DESPITE, OR PERHAPS because of their turbulent personal lives, Rudy and Judy miss few opportunities to publicly declare their adoration of each other. Nathan has repeatedly told reporters the third time is the charm. "My husband is so brilliant he can read two books at once," she announced during a Hello-style photo shoot at their $4 million (€2.9 million) Hamptons summer home.
Their public displays of affection would better suit a couple of teenagers on a sofa. A recent Harper's Bazaar photo shoot showed them locked in a cringe-inducing series of passionate embraces.
They constantly refer to each other as "baby" during press briefings; a few months back he raised eyebrows when he said he would allow his wife to sit in on Cabinet meetings if he became president.

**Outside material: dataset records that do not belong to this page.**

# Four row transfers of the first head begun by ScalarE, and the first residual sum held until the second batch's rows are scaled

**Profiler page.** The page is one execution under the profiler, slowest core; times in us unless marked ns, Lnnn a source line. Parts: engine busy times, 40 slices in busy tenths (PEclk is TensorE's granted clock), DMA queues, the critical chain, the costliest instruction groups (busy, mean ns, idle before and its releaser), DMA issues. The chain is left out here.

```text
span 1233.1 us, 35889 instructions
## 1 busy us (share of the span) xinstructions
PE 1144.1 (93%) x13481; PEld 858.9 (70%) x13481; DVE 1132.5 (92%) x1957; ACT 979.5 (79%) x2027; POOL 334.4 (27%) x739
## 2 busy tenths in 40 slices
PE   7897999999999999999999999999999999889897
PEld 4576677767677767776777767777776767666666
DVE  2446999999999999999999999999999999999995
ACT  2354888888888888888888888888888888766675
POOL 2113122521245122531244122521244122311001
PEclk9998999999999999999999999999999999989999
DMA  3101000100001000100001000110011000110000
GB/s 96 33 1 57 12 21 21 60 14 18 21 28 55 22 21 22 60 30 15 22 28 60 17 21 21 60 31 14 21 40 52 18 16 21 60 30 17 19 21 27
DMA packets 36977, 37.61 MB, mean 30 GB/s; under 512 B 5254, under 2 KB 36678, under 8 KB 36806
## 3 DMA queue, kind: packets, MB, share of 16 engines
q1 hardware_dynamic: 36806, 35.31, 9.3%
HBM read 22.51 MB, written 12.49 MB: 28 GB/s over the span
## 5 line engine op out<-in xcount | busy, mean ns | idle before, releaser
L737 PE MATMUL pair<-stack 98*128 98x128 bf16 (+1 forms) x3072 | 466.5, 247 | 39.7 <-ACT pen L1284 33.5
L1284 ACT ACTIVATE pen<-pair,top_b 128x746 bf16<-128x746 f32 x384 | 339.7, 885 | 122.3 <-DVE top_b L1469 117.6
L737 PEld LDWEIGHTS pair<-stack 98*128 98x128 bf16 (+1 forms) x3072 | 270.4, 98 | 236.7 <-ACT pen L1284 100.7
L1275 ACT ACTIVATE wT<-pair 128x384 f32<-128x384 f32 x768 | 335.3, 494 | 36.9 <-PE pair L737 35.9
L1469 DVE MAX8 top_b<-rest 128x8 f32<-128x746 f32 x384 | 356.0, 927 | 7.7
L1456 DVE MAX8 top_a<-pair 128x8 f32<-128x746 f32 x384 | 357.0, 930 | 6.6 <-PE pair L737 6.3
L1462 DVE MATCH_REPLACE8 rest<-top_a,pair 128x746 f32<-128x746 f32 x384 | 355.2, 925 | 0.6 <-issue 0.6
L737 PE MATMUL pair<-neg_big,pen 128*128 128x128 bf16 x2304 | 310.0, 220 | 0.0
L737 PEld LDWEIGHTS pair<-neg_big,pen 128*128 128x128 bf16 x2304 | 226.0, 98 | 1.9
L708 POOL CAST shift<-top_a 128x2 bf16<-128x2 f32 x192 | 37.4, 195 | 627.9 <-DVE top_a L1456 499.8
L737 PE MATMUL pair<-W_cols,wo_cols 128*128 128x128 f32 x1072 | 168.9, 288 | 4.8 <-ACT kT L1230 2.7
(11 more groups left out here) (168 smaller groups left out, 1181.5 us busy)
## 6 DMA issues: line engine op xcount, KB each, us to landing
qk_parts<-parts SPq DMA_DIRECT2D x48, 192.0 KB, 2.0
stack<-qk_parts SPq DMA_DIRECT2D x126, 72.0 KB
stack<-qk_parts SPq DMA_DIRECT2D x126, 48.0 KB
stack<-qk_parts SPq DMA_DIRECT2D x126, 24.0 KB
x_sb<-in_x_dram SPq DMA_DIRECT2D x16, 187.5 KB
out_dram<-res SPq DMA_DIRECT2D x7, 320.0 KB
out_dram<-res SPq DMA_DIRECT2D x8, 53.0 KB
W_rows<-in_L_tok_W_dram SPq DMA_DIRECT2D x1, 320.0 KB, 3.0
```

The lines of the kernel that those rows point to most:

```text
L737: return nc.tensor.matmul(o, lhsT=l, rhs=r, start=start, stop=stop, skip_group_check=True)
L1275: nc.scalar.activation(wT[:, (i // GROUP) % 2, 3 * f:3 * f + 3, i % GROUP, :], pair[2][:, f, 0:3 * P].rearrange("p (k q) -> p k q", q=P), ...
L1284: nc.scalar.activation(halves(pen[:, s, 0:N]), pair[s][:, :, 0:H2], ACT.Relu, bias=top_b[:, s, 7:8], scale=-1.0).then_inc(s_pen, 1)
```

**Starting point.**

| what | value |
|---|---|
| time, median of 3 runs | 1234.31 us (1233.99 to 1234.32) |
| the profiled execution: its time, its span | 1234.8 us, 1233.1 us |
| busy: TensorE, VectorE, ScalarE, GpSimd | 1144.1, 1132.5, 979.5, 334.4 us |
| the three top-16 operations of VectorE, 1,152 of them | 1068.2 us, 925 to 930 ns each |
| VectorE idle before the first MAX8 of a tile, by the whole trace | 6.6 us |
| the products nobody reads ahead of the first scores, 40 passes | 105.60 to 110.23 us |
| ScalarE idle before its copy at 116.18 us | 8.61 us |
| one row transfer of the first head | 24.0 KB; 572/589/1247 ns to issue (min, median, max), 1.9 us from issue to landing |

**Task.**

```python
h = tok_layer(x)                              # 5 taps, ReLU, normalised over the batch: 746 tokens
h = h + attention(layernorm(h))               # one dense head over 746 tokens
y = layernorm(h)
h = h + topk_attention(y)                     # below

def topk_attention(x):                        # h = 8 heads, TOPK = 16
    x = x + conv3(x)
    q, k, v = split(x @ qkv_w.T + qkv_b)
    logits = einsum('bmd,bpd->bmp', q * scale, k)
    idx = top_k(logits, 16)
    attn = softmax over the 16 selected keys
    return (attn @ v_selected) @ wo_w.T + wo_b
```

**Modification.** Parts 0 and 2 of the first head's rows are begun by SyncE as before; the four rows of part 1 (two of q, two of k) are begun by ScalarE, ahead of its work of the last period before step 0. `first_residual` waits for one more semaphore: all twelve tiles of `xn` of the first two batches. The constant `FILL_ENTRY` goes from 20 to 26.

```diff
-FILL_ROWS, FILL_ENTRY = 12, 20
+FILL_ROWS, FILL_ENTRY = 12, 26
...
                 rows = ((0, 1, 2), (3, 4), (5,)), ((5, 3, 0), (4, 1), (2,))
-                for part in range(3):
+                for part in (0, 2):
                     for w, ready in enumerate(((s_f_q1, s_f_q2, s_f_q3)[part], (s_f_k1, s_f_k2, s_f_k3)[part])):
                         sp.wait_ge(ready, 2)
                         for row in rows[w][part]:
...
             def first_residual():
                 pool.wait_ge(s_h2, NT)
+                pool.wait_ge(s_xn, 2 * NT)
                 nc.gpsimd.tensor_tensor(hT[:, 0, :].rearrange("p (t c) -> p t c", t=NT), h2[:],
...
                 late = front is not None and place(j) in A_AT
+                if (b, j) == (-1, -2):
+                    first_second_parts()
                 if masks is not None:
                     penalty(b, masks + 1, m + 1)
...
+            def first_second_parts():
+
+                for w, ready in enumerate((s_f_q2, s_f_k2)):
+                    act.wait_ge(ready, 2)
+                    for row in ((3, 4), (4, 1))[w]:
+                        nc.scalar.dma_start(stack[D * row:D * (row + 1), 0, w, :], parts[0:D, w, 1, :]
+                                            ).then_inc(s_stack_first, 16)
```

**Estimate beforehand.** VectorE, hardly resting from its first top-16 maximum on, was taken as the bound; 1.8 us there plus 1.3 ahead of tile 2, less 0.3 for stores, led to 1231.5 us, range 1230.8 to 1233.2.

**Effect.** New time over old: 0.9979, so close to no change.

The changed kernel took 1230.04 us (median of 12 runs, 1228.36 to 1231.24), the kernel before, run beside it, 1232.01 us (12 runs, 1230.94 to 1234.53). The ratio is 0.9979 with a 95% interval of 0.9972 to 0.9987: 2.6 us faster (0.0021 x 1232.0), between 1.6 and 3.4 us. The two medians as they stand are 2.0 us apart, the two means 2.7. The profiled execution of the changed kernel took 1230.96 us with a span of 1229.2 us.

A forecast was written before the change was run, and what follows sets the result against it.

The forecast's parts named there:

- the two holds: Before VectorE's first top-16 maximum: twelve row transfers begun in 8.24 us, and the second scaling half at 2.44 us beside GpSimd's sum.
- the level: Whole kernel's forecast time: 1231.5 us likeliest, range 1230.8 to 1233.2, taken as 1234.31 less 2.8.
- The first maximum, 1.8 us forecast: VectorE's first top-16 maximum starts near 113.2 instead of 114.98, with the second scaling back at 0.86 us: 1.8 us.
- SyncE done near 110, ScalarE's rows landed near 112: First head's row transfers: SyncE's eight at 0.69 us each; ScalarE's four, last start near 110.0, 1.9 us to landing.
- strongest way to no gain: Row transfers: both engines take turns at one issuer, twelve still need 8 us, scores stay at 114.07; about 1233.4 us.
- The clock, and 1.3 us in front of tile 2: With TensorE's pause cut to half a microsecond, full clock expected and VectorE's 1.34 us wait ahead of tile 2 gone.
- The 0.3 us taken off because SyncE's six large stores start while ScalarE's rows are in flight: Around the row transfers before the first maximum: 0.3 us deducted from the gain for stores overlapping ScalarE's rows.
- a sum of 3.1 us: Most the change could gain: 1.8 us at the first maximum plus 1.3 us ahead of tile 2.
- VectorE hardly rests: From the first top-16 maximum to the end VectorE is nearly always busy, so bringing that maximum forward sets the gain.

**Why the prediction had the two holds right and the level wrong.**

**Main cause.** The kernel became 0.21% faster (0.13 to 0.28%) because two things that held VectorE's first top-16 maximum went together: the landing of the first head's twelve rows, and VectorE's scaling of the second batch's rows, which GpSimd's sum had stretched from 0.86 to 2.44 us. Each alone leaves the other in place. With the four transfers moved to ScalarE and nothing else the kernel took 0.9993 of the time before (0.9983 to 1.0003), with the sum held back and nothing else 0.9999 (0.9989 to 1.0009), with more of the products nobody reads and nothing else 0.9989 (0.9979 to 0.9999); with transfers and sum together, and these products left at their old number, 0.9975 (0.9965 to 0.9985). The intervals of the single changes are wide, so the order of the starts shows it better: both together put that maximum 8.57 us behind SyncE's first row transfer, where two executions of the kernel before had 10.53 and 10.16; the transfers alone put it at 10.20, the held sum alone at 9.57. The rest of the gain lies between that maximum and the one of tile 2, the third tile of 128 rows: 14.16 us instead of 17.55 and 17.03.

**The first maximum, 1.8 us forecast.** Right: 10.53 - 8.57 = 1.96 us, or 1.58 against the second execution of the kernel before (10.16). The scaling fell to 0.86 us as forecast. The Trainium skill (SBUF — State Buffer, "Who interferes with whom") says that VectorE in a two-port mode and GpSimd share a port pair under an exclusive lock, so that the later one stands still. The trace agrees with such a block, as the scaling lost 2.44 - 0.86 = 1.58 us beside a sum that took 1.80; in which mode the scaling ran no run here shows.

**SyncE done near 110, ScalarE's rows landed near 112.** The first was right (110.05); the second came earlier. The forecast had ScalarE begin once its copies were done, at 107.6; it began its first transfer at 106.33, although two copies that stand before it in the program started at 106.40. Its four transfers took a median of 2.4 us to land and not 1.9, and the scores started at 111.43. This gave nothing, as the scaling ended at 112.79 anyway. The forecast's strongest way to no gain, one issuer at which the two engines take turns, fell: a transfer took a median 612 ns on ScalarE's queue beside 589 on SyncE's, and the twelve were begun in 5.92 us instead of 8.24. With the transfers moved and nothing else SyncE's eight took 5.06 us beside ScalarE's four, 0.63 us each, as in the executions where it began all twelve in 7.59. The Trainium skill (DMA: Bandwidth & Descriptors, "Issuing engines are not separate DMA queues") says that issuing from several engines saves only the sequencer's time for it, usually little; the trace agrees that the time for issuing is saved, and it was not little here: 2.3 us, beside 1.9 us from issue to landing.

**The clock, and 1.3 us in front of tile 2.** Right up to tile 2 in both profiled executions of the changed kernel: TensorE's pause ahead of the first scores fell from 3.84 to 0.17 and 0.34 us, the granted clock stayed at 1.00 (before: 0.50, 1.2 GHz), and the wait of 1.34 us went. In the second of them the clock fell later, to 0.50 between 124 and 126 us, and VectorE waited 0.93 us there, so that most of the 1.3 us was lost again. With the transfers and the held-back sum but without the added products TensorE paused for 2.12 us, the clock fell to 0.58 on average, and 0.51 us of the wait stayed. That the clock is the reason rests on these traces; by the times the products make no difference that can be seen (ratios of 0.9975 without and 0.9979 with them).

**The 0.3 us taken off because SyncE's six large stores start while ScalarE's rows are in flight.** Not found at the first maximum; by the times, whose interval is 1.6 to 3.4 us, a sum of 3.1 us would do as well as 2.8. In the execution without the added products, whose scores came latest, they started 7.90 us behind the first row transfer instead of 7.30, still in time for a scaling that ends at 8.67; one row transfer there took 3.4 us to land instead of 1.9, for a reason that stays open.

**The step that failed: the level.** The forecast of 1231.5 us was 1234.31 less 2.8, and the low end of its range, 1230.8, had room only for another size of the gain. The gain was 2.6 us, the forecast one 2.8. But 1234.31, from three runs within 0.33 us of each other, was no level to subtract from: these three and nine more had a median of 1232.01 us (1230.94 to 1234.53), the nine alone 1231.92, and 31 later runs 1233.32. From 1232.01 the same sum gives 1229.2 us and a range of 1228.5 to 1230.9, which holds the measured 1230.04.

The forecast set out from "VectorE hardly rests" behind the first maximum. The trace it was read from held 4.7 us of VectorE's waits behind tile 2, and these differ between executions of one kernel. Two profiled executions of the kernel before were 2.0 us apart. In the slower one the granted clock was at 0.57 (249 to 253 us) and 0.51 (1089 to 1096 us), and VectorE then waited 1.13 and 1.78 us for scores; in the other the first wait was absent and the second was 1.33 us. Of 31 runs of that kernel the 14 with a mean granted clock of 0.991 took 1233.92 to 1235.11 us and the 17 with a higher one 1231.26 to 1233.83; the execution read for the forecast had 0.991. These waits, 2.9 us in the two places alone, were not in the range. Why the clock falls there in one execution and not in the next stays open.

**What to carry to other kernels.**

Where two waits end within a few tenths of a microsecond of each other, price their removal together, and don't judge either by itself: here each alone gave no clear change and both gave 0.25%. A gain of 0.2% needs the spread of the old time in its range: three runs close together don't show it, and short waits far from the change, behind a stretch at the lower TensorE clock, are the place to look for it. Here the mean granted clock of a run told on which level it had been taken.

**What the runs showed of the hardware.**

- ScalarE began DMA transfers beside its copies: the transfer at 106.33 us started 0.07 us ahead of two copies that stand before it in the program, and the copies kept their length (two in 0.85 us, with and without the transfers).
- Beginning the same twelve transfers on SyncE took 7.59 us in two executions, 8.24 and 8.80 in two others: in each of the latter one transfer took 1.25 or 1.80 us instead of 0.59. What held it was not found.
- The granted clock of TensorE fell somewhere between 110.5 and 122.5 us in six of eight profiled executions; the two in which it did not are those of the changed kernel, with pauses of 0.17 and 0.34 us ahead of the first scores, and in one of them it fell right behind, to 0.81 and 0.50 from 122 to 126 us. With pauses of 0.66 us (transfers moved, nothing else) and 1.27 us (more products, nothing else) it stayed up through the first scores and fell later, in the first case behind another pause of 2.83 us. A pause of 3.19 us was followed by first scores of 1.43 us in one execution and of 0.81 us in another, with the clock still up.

Despite the best efforts of the campaign team, Judith Giuliani's public image has been damaged largely by her own hand. She has been evasive and untruthful about her past life, and can be difficult and demanding on the campaign trail, behaving more like a Hollywood diva than a first-lady-in-waiting. When she flies with her husband, she requests a separate seat for her Louis Vuitton handbag.
One widely-circulated tale concerns her behaviour at the first anniversary of the 9/11 attacks, when Hillary Clinton was shoved out of the way by four NYPD officers, who were hurriedly escorting Judith Giuliani into the VIP area in time to hear her then fiance speak. "The nerve of that woman," a furious Clinton allegedly spluttered. "Who does she think she is?"